START Task input

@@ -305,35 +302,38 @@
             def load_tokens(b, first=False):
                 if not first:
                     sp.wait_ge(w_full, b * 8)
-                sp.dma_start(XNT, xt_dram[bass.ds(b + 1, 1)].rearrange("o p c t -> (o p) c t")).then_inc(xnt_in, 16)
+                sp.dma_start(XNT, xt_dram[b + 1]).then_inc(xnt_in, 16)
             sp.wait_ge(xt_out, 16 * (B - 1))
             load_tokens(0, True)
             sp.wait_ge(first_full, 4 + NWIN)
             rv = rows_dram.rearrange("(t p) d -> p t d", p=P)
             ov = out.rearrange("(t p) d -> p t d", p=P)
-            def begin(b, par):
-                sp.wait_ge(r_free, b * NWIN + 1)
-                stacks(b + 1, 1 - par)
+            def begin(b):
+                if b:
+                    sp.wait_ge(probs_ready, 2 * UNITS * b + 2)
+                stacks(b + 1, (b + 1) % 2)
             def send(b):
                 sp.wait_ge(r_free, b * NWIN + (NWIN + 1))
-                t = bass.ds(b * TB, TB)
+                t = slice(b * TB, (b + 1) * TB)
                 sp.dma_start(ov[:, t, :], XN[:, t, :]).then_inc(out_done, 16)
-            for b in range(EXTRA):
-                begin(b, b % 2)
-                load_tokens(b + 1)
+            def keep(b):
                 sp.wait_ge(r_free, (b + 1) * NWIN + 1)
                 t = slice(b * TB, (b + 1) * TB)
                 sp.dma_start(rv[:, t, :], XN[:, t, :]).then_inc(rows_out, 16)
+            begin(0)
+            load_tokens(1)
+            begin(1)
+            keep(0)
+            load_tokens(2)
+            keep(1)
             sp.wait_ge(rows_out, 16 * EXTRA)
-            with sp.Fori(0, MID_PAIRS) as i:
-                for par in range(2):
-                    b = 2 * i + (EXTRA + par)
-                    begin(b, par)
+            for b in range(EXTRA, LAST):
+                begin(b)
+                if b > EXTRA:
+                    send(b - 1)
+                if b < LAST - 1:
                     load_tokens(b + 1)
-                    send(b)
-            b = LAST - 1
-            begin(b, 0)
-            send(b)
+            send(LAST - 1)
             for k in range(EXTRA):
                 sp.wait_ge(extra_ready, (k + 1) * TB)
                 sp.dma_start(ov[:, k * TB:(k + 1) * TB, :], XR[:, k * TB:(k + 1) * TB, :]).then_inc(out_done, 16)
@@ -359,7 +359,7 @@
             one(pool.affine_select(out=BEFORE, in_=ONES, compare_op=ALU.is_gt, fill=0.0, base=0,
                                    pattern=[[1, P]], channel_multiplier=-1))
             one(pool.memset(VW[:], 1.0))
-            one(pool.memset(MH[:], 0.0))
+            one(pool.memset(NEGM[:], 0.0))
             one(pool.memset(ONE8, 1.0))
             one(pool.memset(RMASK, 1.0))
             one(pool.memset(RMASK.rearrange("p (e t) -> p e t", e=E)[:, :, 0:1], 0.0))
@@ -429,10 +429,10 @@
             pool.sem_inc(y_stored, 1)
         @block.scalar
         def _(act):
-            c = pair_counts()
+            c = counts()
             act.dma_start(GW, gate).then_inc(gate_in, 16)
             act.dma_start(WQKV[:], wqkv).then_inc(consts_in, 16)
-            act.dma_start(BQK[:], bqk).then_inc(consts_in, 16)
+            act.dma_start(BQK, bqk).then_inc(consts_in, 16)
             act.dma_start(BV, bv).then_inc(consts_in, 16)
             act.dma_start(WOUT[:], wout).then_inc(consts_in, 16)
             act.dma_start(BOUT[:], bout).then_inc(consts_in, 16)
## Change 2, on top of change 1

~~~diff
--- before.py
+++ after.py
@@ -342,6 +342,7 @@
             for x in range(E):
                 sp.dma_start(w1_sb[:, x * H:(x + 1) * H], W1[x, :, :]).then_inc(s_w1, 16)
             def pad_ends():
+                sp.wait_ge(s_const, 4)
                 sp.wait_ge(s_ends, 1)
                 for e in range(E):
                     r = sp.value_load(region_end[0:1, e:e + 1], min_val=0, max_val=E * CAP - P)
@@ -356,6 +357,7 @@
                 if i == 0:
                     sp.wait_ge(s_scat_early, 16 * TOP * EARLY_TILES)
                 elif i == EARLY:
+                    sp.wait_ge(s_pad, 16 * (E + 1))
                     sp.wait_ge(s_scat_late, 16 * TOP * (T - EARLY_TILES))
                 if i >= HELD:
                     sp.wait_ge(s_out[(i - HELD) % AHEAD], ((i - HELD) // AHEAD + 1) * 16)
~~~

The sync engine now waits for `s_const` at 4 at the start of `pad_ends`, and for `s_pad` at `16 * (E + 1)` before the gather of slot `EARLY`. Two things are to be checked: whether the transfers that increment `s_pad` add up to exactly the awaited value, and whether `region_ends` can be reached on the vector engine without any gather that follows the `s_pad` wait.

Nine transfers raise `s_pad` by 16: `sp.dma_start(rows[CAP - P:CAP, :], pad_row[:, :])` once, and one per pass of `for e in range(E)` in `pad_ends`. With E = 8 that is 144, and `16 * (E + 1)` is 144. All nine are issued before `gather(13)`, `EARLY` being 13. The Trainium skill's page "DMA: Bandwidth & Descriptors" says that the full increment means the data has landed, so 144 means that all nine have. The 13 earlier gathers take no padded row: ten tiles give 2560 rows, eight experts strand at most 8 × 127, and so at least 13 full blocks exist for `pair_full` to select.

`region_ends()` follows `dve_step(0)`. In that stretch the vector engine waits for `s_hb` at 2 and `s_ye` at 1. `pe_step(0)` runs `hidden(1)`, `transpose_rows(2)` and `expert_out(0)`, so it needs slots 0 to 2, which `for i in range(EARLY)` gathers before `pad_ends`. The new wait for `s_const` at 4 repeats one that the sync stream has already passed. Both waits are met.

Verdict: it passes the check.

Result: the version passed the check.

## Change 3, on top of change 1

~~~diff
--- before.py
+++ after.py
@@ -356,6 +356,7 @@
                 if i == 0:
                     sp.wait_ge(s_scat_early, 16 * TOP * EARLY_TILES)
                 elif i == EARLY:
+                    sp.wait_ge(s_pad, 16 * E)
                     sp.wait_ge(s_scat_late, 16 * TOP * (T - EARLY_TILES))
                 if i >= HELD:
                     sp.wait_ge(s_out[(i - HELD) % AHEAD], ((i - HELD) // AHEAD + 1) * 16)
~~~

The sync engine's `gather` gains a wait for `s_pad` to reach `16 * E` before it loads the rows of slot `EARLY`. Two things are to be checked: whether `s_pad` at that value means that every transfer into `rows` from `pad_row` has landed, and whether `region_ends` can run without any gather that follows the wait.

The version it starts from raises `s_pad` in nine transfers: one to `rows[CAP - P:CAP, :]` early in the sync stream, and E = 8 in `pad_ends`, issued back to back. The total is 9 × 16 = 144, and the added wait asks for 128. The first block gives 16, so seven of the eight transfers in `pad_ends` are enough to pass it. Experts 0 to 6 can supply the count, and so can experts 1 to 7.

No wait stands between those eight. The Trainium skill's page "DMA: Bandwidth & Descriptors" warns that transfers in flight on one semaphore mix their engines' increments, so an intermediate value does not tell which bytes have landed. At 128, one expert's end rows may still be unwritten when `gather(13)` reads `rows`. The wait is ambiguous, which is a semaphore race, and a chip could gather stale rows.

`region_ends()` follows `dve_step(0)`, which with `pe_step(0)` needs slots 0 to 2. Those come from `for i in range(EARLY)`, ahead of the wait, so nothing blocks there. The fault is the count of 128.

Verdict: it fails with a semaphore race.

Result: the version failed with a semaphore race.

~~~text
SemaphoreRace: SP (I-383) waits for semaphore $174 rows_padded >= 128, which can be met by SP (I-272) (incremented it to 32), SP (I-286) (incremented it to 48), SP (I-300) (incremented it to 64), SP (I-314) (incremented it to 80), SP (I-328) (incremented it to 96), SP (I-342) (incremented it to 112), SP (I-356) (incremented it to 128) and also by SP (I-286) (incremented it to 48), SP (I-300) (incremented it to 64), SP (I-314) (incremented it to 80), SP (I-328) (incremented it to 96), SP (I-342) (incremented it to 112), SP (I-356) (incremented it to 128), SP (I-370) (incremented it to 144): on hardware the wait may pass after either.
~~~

END Task input

— Prompt —
Transcribe the records above from the line holding "send(LAST - 1)" down to the line holding "act.dma_start(WQKV[:], wqkv).then_inc(consts_in, 16)", inclusive, without adding anything.

— Written solution —
+            send(LAST - 1)
             for k in range(EXTRA):
                 sp.wait_ge(extra_ready, (k + 1) * TB)
                 sp.dma_start(ov[:, k * TB:(k + 1) * TB, :], XR[:, k * TB:(k + 1) * TB, :]).then_inc(out_done, 16)
@@ -359,7 +359,7 @@
             one(pool.affine_select(out=BEFORE, in_=ONES, compare_op=ALU.is_gt, fill=0.0, base=0,
                                    pattern=[[1, P]], channel_multiplier=-1))
             one(pool.memset(VW[:], 1.0))
-            one(pool.memset(MH[:], 0.0))
+            one(pool.memset(NEGM[:], 0.0))
             one(pool.memset(ONE8, 1.0))
             one(pool.memset(RMASK, 1.0))
             one(pool.memset(RMASK.rearrange("p (e t) -> p e t", e=E)[:, :, 0:1], 0.0))
@@ -429,10 +429,10 @@
             pool.sem_inc(y_stored, 1)
         @block.scalar
         def _(act):
-            c = pair_counts()
+            c = counts()
             act.dma_start(GW, gate).then_inc(gate_in, 16)
             act.dma_start(WQKV[:], wqkv).then_inc(consts_in, 16)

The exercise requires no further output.